Кинематограф в сегодняшней культурной среде играет ту же - главную - роль, что площадное и словесное искусство в Средние века. Захочет усыпить - поляжет повальное большинство, как при пандемии гриппа. Захочет разбудить - глобальная массовка в его кадре. Киношными примерами мне захотелось растолкать основное большинство. Конечно, работой с живой реальностью, осмыслением ее в образах, новым ее поименованием занимается сейчас и словесность. И словесность эта прорастает вне поля fiction-литературы. Увы, но это так, пока не развеются последние чары постмодернистского кумара. Это эссеистическая словесность работает сейчас на пограничье смежных гуманитарных дисциплин (междисциплинарность, кстати, была присуща именно Средневековью). В отличие от глубокого бурения специализаций эссеистика стремится обозреть весь смысловой объем, потому что именно совокупность разнообразных измерений реальности позволяет с меньшим количеством погрешностей описать естественную гармонию бытия. Эссеистика как основной жанр, связывающий современное художественное сознание и реальность, заявила о себе и на ярмарке "non fiction". Но дело в том, что точные, изобретательные и вместе с тем изысканные опыты больше остальных проектов уместны именно на этой ярмарке. Ясно, что должно пройти немереное количество времени, чтобы массовый читатель научился не спать на столь виртуозно высоком уровне. Пока же мне хотелось бы, чтобы "Исландские саги" перестали отпугивать потребителя академической избранностью, присущей участникам интеллектуальных бомондов, и перешли в привычную категорию вменяемого развлечения, коим они и являлись для наших не столь интеллектуальных предков. Читать саги можно с удовольствием, страхом, нетерпением и радостью.
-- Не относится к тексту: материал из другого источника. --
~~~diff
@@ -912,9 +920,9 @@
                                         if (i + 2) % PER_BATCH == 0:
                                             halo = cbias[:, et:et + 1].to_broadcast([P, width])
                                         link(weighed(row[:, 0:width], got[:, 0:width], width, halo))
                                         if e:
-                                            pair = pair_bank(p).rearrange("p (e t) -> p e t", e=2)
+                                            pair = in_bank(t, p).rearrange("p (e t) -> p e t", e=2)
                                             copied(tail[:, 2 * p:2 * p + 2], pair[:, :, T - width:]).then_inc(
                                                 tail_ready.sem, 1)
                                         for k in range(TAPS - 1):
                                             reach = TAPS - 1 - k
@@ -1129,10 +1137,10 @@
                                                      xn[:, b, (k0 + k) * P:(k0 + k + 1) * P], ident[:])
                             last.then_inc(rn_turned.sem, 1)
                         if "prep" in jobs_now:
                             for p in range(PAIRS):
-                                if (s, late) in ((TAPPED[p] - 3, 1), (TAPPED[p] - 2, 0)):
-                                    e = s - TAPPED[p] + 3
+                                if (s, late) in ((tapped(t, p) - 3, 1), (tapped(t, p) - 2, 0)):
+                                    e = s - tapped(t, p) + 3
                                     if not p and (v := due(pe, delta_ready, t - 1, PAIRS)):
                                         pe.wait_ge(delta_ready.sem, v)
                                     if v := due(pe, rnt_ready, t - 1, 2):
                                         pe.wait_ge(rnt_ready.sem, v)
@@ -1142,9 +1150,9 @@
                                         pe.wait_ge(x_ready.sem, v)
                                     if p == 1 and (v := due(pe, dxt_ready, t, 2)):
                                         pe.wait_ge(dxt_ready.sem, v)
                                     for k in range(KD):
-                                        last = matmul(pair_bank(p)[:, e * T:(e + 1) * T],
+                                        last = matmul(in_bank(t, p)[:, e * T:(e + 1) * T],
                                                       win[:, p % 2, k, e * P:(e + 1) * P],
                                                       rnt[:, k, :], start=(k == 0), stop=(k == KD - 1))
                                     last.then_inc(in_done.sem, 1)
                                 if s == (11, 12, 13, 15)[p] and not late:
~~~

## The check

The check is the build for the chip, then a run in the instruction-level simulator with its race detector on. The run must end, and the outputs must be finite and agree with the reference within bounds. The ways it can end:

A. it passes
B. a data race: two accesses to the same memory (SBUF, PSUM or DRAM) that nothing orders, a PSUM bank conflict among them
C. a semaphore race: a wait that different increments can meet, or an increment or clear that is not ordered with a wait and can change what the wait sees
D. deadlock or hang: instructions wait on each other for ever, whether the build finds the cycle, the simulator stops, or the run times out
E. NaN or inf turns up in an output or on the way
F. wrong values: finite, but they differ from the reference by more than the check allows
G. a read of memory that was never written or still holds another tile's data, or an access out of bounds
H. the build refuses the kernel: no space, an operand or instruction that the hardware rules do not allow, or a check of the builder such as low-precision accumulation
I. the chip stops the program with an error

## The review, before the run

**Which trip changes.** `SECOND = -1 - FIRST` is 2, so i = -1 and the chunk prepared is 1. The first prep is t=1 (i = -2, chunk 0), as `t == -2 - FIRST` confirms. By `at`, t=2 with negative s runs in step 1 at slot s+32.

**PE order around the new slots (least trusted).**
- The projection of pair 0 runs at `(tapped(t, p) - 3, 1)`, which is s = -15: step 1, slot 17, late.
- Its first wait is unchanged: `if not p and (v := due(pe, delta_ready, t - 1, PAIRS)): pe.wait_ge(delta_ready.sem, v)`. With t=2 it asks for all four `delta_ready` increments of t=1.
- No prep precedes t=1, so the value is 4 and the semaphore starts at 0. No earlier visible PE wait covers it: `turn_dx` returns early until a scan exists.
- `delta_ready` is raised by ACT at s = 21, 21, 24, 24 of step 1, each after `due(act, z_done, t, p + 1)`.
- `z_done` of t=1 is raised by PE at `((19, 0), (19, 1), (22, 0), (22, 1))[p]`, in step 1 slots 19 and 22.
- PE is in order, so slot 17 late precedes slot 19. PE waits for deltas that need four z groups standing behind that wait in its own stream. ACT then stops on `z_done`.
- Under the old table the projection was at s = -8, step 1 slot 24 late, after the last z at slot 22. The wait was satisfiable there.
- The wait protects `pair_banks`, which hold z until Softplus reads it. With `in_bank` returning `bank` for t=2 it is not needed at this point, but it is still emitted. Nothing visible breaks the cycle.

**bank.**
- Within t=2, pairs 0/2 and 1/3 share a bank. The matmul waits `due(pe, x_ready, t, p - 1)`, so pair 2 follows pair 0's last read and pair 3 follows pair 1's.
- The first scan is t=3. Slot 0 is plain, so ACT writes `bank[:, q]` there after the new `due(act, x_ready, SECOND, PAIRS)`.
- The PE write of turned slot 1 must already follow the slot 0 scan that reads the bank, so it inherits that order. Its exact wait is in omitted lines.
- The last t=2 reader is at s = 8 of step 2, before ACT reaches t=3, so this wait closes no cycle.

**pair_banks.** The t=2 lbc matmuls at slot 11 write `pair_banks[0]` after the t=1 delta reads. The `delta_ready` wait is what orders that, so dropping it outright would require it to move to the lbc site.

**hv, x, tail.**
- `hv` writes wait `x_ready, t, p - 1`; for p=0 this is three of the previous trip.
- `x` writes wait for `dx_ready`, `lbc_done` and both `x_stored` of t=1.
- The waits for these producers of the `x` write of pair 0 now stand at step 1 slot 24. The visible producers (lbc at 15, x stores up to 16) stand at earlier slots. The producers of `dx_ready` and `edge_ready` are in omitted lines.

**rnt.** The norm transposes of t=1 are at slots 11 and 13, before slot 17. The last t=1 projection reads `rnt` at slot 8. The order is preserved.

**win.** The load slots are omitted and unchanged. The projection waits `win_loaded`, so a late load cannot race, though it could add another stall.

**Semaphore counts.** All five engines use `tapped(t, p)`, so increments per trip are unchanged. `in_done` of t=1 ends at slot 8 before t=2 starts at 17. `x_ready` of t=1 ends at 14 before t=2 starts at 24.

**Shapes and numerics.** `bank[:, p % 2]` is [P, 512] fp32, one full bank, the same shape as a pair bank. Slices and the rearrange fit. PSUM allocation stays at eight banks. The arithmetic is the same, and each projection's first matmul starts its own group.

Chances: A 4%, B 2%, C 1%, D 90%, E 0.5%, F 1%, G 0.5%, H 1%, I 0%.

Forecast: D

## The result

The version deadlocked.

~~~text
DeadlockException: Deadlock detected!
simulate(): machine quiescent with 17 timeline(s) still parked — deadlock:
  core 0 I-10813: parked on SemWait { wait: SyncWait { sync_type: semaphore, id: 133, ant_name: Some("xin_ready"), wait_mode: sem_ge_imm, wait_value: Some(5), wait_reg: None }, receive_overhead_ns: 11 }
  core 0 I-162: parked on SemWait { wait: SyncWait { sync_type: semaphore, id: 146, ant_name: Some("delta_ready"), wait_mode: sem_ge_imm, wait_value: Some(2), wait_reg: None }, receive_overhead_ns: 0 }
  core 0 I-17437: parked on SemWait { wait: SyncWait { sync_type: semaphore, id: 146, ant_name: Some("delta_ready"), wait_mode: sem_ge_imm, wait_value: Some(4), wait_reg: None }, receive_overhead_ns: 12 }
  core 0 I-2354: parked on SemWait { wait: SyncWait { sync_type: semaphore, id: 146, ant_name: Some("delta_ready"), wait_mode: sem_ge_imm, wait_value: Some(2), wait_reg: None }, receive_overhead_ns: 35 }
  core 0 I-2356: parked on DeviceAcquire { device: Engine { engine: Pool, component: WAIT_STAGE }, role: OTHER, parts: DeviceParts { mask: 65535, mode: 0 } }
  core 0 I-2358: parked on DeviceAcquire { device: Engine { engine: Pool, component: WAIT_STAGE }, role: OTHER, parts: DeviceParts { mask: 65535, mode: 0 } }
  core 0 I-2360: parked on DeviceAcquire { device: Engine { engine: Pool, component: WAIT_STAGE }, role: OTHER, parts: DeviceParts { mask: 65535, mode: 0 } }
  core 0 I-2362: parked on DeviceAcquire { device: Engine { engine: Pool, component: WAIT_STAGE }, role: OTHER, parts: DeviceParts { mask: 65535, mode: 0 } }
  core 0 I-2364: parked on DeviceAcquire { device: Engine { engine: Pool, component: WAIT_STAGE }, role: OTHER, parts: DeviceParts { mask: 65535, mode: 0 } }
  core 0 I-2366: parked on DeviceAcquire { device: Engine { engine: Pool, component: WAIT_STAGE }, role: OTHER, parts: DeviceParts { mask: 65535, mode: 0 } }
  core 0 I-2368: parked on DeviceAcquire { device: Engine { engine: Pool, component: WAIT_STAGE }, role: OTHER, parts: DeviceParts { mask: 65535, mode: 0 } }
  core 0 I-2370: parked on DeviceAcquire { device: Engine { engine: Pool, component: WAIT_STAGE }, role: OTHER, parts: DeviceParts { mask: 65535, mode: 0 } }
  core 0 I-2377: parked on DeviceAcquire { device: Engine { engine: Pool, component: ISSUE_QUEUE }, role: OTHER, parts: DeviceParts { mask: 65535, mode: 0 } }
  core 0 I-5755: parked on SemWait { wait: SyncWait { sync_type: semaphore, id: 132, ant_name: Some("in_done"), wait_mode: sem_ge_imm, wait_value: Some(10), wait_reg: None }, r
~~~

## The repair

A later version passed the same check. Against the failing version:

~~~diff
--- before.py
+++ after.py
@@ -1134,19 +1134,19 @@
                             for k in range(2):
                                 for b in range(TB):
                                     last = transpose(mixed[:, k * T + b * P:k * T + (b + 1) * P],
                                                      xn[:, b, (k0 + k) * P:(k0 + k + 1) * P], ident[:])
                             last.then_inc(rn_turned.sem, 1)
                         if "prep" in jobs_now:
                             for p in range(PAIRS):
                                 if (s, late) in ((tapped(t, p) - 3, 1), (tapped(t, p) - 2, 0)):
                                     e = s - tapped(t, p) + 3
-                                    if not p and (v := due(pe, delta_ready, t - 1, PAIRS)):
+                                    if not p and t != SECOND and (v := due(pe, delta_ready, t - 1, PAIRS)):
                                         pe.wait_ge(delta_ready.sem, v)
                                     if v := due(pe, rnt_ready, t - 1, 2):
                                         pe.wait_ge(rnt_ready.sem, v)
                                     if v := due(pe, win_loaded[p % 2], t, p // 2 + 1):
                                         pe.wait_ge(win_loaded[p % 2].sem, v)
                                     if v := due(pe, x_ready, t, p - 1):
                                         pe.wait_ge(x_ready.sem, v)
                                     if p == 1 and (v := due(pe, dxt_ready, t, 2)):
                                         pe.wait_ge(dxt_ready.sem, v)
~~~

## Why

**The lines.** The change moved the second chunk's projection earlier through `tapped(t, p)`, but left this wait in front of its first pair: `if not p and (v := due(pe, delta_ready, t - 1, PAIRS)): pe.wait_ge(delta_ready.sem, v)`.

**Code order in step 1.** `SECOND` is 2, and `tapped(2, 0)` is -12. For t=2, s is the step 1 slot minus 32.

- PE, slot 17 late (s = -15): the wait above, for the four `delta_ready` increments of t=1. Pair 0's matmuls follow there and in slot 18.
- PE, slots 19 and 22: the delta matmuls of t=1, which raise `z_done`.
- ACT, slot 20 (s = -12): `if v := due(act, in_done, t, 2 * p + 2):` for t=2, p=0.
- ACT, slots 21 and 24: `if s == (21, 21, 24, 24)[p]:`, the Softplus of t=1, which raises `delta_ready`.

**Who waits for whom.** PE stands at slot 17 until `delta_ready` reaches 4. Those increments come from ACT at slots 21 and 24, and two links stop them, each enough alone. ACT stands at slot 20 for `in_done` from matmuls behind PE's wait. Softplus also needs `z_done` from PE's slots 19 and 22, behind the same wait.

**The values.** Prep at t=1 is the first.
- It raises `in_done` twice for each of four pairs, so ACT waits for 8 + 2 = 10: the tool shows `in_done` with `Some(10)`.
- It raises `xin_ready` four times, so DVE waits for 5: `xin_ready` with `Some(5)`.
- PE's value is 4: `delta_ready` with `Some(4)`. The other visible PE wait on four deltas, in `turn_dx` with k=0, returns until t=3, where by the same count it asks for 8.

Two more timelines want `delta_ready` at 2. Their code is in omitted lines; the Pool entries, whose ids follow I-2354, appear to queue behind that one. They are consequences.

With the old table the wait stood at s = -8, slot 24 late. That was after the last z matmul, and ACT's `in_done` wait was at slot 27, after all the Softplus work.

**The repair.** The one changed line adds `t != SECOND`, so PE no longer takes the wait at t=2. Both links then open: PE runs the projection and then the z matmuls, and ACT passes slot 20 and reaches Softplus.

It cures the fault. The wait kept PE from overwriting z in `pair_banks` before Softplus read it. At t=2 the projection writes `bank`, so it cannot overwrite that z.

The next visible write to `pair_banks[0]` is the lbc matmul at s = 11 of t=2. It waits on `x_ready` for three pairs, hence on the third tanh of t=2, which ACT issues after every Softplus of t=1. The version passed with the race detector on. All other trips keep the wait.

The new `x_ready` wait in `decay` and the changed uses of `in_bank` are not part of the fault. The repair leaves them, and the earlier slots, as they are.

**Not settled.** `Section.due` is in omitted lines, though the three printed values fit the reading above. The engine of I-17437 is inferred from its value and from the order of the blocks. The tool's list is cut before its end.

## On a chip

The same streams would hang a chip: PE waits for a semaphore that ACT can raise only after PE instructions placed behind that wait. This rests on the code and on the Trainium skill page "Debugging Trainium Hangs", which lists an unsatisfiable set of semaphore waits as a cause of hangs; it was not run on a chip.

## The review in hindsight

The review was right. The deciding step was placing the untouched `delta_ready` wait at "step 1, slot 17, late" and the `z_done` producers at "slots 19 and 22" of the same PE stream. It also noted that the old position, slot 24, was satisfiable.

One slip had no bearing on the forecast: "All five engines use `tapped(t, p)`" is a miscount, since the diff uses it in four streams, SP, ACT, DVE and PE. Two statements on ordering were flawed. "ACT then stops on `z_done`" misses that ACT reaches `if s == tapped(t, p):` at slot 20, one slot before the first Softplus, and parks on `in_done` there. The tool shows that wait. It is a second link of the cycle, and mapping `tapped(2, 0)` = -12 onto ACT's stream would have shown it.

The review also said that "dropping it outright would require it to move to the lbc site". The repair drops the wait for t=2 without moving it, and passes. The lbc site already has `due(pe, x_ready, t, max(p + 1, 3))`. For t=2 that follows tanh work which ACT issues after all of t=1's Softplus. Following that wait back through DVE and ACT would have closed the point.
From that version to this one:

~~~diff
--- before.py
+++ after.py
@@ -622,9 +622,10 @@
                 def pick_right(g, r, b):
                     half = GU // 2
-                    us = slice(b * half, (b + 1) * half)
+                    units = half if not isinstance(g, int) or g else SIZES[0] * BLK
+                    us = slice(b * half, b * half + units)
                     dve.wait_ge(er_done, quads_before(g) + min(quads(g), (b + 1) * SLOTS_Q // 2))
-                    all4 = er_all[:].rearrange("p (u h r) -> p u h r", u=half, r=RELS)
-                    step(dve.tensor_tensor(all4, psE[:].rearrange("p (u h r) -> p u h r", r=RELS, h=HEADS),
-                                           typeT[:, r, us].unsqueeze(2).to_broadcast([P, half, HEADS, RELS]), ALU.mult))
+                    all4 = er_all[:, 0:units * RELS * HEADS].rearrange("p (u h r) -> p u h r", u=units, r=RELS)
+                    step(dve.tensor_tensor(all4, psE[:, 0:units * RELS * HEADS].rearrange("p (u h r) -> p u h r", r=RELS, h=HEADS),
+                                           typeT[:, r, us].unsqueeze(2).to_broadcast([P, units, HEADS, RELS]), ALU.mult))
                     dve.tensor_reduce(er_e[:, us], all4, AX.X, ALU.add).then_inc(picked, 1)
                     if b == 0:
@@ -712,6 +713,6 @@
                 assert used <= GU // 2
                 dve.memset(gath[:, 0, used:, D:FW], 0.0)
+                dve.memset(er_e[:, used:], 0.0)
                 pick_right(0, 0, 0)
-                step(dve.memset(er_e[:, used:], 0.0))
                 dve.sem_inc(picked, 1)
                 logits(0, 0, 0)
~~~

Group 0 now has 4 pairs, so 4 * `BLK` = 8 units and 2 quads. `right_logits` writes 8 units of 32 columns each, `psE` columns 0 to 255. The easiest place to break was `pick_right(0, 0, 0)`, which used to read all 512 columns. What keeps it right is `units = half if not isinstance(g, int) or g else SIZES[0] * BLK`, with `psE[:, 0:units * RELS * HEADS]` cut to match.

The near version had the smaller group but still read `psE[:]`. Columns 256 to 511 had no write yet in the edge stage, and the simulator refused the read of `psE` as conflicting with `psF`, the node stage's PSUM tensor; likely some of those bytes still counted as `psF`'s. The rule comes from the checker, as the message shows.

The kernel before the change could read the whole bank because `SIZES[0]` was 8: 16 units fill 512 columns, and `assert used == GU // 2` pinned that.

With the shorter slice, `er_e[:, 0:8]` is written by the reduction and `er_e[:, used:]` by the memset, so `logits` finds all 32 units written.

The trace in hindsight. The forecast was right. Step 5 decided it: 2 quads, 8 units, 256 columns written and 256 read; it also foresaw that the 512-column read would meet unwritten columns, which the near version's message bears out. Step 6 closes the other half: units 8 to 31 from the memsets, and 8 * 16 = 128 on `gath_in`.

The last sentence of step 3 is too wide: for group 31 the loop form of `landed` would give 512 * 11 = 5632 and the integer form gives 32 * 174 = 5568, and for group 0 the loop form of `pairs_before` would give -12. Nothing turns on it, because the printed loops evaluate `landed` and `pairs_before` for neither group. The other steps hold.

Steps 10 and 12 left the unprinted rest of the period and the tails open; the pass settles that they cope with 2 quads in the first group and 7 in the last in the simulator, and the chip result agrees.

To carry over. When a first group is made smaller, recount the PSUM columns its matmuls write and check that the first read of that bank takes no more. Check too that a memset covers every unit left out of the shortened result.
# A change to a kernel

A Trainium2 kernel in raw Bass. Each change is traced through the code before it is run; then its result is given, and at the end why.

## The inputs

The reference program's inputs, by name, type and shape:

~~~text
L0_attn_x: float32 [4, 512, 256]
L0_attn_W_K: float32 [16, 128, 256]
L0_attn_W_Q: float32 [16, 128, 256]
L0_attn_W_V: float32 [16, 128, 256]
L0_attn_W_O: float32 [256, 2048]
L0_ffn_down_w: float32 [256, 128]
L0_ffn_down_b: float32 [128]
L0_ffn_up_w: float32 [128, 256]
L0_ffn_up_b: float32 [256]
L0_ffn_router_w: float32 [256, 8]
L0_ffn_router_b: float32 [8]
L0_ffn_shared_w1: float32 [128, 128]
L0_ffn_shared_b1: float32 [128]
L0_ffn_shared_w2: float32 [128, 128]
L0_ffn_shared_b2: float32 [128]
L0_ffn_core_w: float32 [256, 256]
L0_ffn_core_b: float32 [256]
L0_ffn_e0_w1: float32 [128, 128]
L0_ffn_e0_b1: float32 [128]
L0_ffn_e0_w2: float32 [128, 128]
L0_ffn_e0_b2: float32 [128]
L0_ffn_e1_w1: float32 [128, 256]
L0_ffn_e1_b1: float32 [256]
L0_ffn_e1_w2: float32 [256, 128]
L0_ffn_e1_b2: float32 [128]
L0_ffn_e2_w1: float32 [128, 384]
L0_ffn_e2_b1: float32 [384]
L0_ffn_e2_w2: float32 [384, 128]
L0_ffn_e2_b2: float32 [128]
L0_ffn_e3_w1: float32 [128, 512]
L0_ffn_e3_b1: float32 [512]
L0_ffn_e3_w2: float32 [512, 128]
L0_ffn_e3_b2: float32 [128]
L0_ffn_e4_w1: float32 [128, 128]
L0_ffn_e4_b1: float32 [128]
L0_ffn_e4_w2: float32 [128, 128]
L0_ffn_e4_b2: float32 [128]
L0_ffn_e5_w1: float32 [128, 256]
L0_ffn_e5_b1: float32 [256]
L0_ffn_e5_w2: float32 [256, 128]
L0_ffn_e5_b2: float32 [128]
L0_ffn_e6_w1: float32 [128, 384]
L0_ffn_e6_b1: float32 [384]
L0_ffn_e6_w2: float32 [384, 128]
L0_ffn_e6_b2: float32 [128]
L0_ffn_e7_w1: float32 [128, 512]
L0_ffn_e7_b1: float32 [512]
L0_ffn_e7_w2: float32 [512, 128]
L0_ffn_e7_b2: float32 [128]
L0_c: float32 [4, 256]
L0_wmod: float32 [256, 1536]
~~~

Ясно, не для того, чтобы вернуться в средневековую реальность. И не для того, чтобы организованно эмигрировать в Исландию. Нашей реальности никто не отменял. Саги - не только авантюры, боевики и триллеры, они - хорошая подготовка к пробуждению. К открытости символам реальности, не менее неказистой, но и такой же неисчерпаемо-многосмысленной, как у средневековых исландцев. И, может, это начало пути к узнаванию и приятию новых, открытых реальности типов литератур.